%%

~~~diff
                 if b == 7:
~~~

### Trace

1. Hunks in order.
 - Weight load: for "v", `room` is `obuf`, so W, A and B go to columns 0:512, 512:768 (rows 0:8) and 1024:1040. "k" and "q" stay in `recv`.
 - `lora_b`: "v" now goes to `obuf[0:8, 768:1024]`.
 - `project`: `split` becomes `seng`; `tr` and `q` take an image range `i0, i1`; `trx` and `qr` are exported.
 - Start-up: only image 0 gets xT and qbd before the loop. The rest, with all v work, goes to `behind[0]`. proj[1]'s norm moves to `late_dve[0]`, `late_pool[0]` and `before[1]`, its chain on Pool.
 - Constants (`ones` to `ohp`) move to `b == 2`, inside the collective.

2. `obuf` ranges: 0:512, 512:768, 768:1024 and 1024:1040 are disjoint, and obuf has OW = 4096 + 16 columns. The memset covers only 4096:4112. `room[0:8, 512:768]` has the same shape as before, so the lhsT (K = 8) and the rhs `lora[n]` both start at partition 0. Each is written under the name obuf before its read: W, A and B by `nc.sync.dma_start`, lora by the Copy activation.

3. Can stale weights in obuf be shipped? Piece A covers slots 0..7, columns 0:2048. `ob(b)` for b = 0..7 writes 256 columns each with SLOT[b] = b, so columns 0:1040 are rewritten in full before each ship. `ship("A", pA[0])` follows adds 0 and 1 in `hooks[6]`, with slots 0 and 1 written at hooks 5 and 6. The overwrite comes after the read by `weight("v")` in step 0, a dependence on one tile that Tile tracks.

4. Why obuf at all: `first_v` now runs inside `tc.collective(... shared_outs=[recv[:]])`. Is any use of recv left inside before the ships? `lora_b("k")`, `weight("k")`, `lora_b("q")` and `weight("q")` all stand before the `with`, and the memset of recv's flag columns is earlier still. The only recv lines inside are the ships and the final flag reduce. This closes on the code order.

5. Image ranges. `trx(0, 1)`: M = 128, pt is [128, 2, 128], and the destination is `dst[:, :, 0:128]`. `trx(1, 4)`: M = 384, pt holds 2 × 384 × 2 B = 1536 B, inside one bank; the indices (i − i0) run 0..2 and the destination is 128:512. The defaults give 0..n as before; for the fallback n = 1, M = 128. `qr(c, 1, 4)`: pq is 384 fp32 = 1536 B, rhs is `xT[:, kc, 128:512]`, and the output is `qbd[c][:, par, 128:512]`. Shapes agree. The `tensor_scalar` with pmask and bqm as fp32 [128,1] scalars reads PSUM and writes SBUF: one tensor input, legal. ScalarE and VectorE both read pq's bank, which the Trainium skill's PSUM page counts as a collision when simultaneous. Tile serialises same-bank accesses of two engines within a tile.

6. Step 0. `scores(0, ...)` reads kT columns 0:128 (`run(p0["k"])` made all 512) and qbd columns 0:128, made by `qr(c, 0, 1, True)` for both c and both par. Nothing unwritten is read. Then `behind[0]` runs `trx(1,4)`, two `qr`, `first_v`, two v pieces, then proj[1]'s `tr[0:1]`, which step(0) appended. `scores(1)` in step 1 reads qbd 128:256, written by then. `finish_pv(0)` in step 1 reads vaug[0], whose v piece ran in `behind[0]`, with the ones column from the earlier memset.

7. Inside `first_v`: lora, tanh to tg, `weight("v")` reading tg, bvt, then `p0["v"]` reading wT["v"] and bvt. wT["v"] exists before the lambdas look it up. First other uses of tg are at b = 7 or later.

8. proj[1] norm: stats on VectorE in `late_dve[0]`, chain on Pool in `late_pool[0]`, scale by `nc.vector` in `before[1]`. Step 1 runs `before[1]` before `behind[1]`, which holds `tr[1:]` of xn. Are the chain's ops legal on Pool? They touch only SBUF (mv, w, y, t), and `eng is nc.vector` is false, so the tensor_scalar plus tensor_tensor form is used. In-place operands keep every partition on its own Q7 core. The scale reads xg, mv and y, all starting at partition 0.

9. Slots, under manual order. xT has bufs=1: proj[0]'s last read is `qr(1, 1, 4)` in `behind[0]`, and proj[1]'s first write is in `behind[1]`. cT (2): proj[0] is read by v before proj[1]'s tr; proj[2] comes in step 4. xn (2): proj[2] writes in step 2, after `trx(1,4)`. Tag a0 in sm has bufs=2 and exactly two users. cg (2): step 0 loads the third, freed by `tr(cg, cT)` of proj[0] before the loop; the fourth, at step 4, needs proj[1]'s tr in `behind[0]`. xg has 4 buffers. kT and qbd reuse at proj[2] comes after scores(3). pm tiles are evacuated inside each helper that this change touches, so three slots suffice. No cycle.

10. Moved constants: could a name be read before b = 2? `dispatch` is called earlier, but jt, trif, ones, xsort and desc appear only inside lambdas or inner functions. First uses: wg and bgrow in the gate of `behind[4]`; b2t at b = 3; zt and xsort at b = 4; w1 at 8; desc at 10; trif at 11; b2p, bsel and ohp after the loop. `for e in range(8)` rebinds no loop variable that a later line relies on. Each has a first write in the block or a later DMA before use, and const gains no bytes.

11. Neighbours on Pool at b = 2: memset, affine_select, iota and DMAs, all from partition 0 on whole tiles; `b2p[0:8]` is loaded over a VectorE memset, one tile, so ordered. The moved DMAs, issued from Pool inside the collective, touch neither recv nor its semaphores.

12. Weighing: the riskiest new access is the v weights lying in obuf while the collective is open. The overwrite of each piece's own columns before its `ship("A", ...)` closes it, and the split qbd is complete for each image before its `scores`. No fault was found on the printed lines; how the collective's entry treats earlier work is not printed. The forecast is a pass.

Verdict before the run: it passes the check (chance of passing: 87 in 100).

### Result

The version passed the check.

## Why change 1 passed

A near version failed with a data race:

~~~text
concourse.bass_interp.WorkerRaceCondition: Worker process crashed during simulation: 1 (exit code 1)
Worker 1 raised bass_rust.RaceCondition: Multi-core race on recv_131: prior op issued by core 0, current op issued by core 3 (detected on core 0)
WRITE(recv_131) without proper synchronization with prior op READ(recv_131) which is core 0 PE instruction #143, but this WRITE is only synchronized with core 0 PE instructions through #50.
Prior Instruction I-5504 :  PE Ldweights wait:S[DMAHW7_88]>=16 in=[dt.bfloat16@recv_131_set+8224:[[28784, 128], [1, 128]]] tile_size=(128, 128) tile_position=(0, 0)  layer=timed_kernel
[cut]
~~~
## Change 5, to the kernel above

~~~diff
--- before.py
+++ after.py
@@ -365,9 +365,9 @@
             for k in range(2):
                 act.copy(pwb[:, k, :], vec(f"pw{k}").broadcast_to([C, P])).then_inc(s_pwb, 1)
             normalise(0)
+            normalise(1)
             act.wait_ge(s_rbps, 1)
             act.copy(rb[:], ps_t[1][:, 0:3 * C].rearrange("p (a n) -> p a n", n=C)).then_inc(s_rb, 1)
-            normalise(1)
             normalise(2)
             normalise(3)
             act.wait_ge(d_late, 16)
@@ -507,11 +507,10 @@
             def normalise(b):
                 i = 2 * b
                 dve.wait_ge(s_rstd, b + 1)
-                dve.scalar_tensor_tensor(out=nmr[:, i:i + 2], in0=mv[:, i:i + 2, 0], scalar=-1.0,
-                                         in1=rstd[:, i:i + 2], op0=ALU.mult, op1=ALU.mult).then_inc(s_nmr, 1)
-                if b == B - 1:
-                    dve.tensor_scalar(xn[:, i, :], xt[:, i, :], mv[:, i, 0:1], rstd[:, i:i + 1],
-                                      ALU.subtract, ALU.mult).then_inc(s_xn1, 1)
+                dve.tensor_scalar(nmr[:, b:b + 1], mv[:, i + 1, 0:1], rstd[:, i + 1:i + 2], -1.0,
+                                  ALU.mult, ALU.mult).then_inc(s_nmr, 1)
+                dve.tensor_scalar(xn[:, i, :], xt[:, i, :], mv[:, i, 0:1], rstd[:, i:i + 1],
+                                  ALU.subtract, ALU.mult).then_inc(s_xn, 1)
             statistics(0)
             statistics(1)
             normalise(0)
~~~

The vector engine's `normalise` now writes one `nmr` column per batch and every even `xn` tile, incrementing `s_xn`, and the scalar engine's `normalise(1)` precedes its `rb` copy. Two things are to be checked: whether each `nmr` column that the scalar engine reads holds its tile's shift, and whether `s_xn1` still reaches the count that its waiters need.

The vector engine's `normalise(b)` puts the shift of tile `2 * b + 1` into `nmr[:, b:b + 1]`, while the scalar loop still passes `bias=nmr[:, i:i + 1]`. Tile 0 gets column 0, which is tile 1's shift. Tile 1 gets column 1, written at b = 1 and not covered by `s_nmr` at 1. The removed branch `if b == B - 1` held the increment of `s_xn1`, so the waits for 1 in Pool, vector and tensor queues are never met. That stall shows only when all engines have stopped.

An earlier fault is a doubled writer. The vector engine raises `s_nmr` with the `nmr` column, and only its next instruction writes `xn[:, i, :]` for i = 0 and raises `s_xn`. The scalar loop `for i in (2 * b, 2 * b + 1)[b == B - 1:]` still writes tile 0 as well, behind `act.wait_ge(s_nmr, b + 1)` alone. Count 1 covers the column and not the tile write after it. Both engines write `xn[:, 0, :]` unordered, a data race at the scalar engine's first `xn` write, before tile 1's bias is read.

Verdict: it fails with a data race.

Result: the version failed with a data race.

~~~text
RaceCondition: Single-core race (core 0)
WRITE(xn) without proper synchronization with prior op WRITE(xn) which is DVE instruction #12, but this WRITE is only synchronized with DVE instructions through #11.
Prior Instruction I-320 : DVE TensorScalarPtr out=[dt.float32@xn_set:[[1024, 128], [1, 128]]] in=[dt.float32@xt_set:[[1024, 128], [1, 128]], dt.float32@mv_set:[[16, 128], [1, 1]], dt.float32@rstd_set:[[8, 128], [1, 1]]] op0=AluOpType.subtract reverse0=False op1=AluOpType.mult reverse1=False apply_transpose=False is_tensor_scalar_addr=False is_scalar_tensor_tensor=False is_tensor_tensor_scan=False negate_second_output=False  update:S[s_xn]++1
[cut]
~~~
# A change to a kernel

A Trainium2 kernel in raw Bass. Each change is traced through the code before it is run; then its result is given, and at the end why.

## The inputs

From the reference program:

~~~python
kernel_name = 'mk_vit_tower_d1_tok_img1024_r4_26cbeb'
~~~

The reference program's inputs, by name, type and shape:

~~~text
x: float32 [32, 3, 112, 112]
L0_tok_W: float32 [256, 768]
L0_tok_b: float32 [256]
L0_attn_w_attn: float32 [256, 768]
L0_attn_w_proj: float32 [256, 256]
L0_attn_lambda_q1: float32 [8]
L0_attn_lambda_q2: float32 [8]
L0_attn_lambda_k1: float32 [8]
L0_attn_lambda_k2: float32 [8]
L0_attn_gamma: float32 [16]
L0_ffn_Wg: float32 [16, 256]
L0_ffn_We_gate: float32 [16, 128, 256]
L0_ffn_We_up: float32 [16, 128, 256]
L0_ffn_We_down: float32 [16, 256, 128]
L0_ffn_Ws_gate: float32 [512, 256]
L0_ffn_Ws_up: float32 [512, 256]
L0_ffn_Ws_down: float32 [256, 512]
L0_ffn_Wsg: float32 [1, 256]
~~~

%%

**About this task:**
Your answer should be the exact lines above from the one with "1. Hunks in order." through the one with "4. Why obuf", both included, and nothing besides.

**Solution to this exercise:**
1. Hunks in order.
 - Weight load: for "v", `room` is `obuf`, so W, A and B go to columns 0:512, 512:768 (rows 0:8) and 1024:1040. "k" and "q" stay in `recv`.
 - `lora_b`: "v" now goes to `obuf[0:8, 768:1024]`.
 - `project`: `split` becomes `seng`; `tr` and `q` take an image range `i0, i1`; `trx` and `qr` are exported.
 - Start-up: only image 0 gets xT and qbd before the loop. The rest, with all v work, goes to `behind[0]`. proj[1]'s norm moves to `late_dve[0]`, `late_pool[0]` and `before[1]`, its chain on Pool.
 - Constants (`ones` to `ohp`) move to `b == 2`, inside the collective.

2. `obuf` ranges: 0:512, 512:768, 768:1024 and 1024:1040 are disjoint, and obuf has OW = 4096 + 16 columns. The memset covers only 4096:4112. `room[0:8, 512:768]` has the same shape as before, so the lhsT (K = 8) and the rhs `lora[n]` both start at partition 0. Each is written under the name obuf before its read: W, A and B by `nc.sync.dma_start`, lora by the Copy activation.

3. Can stale weights in obuf be shipped? Piece A covers slots 0..7, columns 0:2048. `ob(b)` for b = 0..7 writes 256 columns each with SLOT[b] = b, so columns 0:1040 are rewritten in full before each ship. `ship("A", pA[0])` follows adds 0 and 1 in `hooks[6]`, with slots 0 and 1 written at hooks 5 and 6. The overwrite comes after the read by `weight("v")` in step 0, a dependence on one tile that Tile tracks.

4. Why obuf at all: `first_v` now runs inside `tc.collective(... shared_outs=[recv[:]])`. Is any use of recv left inside before the ships? `lora_b("k")`, `weight("k")`, `lora_b("q")` and `weight("q")` all stand before the `with`, and the memset of recv's flag columns is earlier still. The only recv lines inside are the ships and the final flag reduce. This closes on the code order.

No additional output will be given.